“Black Inventors in the Age of Segregation” by Rayvon Fouche (professor at Rensselaer Polytechnic Institute)

https://www.amazon.com/dp/0801882702

This book caught my attention, as I developed an interest in better understanding the experience and role of African-American inventors before the civil rights movement, particularly after I saw that the home address listed on a patent for one of the featured inventors, Lewis H. Lattimer, was in Somerville, Massachusetts, which is where I lived.

Fouche provides a scholarly and balanced analysis of the "myths" of the black inventor in America in the late nineteenth and early twentieth century. Across many cultures, great inventors are routinely lionized as intellecual heroes and are widely known for advancing society by virtue of their inventions (e.g., Thomas Edison and his light bulb). But often, and particularly with African-American inventors, we know very little about the inventor, himself (or, on occasion, herself).

Were these early African-American inventors really heroic figures? What drove them and what was their experience? In the case of the early black inventor, was promoting the standing of black Americans toward racial equality even a priority for them? And how did public opinion toward their race hurt (or help) them along the way?

Fouche explores these issues and more as he unravels the stories behind the following three prominent African-American inventors around the turn of the last century: Granville T. Woods, Lewis H. Lattimer, and Shelby J. Davidson.

Woods’ story was particularly intriguing. Born in Australia in 1856, with mixed aborigine, Malay, and African ancestry, Woods (like many inventors of all races) demonstrated fierce determination and persistence in attempting to capitalize his inventions and bring them to market. There appears to be no evidence that he viewed himself as a champion of the African-American race or even that he felt particularly strong ties toward it. Rather, he seemed to be more of a quintessential inventor, focused doggedly on inventing, advancing technology and obtaining a degree of wealth from his inventions.

Perhaps ironically, many of Woods' inventions were directed to train and railway technology (particularly electronic communication systems for trains), at a time when African-Americans could not ride along whites aboard trains in America. And contrary to many popular myths, his myriad of inventions never brought him great wealth. All inventors face significant hurdles in capitalizing on inventions, the hurdles that Woods faced were particularly high and repeated, though many appeared to have little or no relation to his race.

Mirroring the experience of many inventors still today, Woods fell for the pitch of a sham invention promotion firm when first poised on the verge of success. In New York City, Woods came across an advertisement for the American Patent Agency, which was managed by an unscrupulous patent attorney, James Zerbe, and agreed to form a joint venture coordinated by Zerbe to capitalize on the invention. Though seemingly savvy, Zerbe stole Woods' inventions. Woods' only vindication was (in coordination with other victims of the firm) ultimately outsmarting and outmaneuvering Zerbe and succeeding in getting Zerbe criminally convicted of theft and disbarred.

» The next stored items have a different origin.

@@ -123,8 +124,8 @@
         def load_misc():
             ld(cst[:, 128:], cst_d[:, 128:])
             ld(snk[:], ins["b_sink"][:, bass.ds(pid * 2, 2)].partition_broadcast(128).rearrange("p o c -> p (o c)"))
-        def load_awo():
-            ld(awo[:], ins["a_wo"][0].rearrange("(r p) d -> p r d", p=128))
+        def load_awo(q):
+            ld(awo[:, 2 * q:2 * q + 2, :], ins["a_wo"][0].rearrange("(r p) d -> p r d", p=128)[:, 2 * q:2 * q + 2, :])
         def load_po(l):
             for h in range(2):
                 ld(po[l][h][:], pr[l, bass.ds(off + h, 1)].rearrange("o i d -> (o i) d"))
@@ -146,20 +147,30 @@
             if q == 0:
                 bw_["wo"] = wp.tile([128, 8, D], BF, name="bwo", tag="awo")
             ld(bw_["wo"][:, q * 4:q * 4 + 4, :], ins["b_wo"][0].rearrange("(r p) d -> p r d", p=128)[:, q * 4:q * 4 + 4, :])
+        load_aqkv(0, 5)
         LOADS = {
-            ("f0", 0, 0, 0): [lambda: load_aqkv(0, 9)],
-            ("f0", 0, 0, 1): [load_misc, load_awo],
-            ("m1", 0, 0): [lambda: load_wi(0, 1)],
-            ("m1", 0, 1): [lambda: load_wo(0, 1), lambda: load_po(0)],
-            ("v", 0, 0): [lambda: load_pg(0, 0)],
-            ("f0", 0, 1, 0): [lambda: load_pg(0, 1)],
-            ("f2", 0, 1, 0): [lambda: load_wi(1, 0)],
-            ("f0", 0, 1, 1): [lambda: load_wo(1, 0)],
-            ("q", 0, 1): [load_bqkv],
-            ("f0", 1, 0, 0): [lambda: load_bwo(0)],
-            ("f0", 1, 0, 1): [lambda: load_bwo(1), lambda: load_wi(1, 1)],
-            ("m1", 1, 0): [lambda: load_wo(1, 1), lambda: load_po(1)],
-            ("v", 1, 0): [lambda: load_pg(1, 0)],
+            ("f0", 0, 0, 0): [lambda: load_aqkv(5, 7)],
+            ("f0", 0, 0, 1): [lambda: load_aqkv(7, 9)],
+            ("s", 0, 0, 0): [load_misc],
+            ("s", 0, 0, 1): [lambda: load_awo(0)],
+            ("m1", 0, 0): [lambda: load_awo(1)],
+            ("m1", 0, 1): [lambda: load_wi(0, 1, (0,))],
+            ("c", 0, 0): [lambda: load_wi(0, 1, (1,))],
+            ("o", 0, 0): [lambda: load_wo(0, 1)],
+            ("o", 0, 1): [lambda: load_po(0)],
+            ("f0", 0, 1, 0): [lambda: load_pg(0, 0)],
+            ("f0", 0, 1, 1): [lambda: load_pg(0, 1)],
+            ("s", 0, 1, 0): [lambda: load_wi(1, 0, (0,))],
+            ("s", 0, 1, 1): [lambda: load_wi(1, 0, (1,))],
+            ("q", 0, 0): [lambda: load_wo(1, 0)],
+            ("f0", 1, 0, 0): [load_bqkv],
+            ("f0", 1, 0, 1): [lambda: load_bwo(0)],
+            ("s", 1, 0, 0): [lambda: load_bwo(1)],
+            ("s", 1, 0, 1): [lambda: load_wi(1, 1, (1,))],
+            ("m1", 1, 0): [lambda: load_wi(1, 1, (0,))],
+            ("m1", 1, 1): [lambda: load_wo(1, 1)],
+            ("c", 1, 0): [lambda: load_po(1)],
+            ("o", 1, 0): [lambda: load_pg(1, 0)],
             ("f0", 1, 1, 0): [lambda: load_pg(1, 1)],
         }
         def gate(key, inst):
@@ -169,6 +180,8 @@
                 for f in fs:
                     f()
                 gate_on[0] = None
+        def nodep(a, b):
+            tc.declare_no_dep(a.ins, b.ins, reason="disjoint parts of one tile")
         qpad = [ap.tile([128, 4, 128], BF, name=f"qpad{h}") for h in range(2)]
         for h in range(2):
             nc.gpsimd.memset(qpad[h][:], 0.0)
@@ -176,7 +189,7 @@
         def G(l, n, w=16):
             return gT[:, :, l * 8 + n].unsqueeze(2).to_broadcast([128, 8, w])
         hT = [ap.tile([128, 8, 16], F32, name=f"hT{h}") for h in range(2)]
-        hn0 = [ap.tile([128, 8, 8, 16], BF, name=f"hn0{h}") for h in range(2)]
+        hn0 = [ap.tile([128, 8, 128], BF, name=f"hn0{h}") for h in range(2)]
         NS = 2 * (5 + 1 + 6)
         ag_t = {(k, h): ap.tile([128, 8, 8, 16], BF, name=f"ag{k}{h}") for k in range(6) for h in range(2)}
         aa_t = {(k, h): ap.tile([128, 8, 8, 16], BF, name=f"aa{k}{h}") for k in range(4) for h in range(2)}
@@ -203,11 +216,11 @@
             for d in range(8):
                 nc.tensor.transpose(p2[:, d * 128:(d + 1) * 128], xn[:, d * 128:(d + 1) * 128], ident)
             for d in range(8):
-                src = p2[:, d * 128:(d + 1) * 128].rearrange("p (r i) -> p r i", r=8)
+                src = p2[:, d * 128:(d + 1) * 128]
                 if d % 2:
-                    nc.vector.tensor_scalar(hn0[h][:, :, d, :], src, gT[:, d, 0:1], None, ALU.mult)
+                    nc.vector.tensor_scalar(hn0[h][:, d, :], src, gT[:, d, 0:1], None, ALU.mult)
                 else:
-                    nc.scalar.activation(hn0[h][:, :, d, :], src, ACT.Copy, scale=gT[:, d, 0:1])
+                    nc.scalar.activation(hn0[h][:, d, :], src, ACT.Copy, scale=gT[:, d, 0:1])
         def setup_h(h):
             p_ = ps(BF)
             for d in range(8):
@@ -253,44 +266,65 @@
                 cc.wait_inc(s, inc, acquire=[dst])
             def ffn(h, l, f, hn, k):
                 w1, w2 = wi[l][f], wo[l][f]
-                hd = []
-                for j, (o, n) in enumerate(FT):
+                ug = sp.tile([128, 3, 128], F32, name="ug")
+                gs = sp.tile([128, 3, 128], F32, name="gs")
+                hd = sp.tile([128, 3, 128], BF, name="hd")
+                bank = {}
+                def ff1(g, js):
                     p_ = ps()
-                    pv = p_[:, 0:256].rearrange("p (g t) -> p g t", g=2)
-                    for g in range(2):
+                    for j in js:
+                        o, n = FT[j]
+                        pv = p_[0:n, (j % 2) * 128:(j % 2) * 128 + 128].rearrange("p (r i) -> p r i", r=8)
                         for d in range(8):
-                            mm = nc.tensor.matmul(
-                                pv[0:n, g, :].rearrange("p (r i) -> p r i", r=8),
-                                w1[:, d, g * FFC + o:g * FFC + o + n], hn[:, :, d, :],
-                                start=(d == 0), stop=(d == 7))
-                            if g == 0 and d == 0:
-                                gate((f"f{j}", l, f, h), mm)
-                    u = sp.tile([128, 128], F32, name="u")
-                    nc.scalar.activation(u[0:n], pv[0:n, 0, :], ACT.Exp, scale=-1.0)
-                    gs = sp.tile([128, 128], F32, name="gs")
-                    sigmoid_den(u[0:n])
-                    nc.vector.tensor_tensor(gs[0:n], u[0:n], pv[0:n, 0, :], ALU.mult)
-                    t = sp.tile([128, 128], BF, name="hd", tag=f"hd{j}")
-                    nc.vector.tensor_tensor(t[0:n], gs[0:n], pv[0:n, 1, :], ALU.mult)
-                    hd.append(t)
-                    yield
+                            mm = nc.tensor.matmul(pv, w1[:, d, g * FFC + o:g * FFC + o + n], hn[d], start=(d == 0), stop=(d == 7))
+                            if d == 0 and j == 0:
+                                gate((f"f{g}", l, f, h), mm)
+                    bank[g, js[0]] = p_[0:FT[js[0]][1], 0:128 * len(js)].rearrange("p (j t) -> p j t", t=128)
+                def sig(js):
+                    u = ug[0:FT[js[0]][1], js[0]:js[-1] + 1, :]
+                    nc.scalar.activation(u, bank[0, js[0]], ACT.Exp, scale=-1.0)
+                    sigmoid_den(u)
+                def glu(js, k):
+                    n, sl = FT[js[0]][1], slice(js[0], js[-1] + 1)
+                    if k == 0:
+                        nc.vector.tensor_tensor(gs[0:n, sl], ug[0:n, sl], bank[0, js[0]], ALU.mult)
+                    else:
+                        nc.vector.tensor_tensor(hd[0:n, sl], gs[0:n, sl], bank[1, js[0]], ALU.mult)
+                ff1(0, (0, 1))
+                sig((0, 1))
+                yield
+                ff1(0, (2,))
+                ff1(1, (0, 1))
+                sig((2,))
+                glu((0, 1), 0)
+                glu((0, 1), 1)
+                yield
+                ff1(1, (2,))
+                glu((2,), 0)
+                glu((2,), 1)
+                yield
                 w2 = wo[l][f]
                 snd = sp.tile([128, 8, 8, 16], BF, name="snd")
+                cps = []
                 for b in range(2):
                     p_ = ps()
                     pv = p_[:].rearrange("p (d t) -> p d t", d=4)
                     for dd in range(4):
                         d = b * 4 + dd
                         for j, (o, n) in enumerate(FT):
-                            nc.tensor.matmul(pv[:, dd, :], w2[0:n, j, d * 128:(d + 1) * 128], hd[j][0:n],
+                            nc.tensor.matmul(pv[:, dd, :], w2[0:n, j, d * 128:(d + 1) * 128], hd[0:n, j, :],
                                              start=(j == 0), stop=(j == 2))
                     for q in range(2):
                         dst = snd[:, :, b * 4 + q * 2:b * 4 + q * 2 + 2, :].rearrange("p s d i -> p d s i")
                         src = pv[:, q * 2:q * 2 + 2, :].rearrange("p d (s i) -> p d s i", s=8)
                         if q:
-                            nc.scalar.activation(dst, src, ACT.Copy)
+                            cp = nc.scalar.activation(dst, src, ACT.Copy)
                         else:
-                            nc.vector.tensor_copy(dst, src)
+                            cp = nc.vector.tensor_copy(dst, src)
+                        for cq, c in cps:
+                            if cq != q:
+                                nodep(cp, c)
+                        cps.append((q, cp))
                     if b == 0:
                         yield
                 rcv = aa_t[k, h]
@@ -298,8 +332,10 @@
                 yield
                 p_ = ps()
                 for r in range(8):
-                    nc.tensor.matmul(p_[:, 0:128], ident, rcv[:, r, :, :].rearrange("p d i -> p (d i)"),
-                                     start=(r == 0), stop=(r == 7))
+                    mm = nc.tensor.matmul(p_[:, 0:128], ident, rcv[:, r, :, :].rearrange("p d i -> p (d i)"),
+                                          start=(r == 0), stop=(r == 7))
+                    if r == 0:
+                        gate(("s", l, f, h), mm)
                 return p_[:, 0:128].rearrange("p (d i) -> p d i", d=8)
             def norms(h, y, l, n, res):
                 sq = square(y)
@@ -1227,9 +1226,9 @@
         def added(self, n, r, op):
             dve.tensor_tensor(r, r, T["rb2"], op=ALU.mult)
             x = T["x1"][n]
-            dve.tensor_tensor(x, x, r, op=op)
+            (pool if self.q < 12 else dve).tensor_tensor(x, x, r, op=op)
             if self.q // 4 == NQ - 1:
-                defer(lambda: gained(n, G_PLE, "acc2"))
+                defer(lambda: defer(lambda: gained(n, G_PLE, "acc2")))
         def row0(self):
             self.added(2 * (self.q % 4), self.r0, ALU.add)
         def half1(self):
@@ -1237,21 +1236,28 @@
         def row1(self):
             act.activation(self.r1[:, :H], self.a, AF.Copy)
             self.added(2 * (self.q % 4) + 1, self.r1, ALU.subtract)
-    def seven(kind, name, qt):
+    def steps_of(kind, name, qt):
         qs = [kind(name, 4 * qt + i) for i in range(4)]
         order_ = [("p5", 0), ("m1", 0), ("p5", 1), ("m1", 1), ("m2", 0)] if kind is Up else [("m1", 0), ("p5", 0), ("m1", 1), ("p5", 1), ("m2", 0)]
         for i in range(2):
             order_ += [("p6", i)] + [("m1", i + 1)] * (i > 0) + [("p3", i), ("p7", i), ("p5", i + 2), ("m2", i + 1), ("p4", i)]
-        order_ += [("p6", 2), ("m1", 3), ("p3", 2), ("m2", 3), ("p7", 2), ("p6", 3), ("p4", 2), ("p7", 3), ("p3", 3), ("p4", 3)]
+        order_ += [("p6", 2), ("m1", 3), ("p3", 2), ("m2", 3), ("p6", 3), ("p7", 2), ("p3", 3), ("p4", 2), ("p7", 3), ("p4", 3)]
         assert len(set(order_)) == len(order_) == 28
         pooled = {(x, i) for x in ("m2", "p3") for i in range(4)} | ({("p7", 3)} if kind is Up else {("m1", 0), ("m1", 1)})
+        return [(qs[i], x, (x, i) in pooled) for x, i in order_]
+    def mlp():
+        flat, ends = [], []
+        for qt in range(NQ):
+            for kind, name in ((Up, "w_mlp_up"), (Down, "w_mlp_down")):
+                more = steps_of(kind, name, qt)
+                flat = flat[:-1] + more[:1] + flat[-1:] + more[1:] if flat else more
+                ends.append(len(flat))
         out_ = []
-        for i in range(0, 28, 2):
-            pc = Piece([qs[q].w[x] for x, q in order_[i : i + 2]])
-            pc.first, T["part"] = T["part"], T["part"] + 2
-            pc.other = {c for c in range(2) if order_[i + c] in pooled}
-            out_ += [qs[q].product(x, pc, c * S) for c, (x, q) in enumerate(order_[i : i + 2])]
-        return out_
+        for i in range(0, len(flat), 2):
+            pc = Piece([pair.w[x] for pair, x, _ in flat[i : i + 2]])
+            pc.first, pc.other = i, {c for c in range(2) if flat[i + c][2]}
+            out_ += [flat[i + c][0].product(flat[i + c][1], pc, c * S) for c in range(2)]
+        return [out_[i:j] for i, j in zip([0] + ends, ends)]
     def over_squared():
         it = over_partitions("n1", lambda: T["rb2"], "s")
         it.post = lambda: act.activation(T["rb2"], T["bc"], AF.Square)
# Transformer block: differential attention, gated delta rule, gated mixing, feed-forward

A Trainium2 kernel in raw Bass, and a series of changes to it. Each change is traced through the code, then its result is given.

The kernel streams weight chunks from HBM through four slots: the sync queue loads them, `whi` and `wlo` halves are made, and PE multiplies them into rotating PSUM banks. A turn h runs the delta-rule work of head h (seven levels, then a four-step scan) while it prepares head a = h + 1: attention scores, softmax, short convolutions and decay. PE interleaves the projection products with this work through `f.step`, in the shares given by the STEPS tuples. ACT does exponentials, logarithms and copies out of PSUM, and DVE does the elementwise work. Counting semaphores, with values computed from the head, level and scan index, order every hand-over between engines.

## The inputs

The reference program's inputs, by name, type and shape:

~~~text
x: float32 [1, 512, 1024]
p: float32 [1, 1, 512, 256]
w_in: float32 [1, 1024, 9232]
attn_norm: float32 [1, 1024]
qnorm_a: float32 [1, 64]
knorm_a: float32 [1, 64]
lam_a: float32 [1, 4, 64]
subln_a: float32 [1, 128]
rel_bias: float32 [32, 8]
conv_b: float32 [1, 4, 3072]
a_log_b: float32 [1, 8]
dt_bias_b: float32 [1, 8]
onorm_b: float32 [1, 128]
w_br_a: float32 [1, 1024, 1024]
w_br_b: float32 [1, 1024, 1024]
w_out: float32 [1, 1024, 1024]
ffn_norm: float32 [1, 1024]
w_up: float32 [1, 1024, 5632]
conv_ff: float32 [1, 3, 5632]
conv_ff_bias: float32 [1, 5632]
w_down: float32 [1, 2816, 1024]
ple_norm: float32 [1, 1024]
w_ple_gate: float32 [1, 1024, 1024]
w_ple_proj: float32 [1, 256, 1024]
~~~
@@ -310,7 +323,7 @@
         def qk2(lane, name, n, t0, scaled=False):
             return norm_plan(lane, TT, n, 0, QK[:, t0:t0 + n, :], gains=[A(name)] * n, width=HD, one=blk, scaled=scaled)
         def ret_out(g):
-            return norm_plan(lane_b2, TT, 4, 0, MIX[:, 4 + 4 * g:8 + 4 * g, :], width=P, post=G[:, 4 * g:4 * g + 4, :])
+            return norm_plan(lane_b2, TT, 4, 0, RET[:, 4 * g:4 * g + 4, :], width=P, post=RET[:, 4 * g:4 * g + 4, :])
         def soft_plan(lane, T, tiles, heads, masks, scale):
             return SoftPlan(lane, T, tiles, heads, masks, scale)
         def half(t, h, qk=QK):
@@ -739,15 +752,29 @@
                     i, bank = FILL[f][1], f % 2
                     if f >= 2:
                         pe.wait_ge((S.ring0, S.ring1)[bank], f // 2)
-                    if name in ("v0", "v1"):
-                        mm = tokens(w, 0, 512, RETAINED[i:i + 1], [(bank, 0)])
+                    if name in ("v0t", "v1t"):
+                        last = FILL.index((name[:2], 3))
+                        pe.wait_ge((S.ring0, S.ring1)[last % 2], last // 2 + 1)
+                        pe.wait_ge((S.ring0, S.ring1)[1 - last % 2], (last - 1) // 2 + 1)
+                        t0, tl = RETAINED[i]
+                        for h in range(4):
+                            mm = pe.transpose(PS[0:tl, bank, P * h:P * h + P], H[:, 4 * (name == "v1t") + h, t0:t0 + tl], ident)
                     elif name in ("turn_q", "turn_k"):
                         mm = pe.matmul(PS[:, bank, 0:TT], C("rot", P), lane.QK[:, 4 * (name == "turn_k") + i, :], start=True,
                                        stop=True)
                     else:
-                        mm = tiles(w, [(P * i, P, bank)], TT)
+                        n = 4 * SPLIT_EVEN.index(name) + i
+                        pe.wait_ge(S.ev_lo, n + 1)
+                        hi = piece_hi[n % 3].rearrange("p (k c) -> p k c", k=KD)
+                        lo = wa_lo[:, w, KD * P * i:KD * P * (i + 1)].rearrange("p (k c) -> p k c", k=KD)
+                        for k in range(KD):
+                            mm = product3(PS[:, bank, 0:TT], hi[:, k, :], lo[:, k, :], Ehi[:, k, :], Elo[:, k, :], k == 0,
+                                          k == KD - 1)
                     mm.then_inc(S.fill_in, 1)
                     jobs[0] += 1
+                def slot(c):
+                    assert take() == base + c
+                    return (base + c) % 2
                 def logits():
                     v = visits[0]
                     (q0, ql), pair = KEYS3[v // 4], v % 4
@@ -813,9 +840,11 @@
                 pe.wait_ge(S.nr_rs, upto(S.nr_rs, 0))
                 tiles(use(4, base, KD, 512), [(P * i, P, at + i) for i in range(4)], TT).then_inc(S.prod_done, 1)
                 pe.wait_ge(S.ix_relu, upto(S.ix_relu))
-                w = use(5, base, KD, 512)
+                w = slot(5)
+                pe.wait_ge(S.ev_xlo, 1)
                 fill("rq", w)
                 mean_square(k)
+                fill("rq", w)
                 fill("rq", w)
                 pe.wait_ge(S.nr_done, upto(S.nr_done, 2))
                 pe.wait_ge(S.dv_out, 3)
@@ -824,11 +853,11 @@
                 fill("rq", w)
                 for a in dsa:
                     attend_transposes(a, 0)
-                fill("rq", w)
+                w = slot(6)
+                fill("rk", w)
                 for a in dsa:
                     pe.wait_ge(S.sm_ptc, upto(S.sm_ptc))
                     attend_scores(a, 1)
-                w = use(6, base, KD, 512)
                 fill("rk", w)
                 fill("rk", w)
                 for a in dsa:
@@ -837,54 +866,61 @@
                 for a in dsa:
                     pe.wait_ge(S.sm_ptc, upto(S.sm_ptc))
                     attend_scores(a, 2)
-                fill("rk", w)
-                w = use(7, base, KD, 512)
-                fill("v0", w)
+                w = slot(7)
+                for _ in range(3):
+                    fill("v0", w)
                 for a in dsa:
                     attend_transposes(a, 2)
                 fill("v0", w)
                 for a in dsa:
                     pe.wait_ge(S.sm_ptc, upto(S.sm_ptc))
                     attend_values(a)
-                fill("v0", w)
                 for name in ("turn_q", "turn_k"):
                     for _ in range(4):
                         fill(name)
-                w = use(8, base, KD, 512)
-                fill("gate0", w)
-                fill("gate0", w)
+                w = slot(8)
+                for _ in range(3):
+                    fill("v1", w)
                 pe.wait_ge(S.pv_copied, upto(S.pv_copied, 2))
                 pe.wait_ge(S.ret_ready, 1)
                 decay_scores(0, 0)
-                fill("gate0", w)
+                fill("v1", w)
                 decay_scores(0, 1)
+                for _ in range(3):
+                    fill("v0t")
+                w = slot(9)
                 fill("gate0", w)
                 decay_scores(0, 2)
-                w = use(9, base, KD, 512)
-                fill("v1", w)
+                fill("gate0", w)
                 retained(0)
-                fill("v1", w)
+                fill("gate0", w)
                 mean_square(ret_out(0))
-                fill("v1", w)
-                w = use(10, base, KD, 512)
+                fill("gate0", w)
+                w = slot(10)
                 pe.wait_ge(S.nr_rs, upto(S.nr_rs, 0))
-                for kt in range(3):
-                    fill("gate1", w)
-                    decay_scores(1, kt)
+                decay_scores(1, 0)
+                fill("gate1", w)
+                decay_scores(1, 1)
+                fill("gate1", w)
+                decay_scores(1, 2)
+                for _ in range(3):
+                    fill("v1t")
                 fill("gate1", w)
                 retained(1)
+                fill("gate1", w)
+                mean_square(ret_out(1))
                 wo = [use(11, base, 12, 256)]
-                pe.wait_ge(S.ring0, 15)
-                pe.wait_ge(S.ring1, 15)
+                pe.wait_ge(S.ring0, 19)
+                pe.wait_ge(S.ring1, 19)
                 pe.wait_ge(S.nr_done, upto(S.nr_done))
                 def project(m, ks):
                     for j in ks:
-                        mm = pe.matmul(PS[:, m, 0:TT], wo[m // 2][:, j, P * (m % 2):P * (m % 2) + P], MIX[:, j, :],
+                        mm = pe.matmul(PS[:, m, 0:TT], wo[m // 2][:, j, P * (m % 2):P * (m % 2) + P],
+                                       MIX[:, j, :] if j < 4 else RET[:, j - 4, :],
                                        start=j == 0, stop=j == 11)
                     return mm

As Fouche explained, "I do not think Zerbe attempted to steal Woods's inventions specifically because was black. Zerbe had quite a history of cheating anyone he could: white men, women, whomever. As far his business was concerned, he was an equal opportunity swindler."

Fouche also noted that race was a double-edged sword for Woods. Certainly, African-Americans faced great discrimination in America at that time, though Woods also appeared to capitalize on his race, when he found the opportunity, for example in generating sympathy in court against Zerbe and in attracting public interest and curiosity in his work, as prolific black inventors were not particularly common in America at that time.

Between the turn of the century and his death in 1910, Woods patented 22 inventions, many of which were assigned to General Electric and Westinghouse.

Described as politically conservative, Lewis H. Latimer rejected as futile the efforts at that time to reassemble a black culture post-Reconstruction. Instead, Fouche reports that Latimer believed that the path forward was via assimilation into white culture. Lewis Latimer's father, George was an escaped slave from Virginia. His freedom was secured through the work and financing of white Boston-area abolitionists, and this history provided Lewis with a nuanced and complex attitude toward white society.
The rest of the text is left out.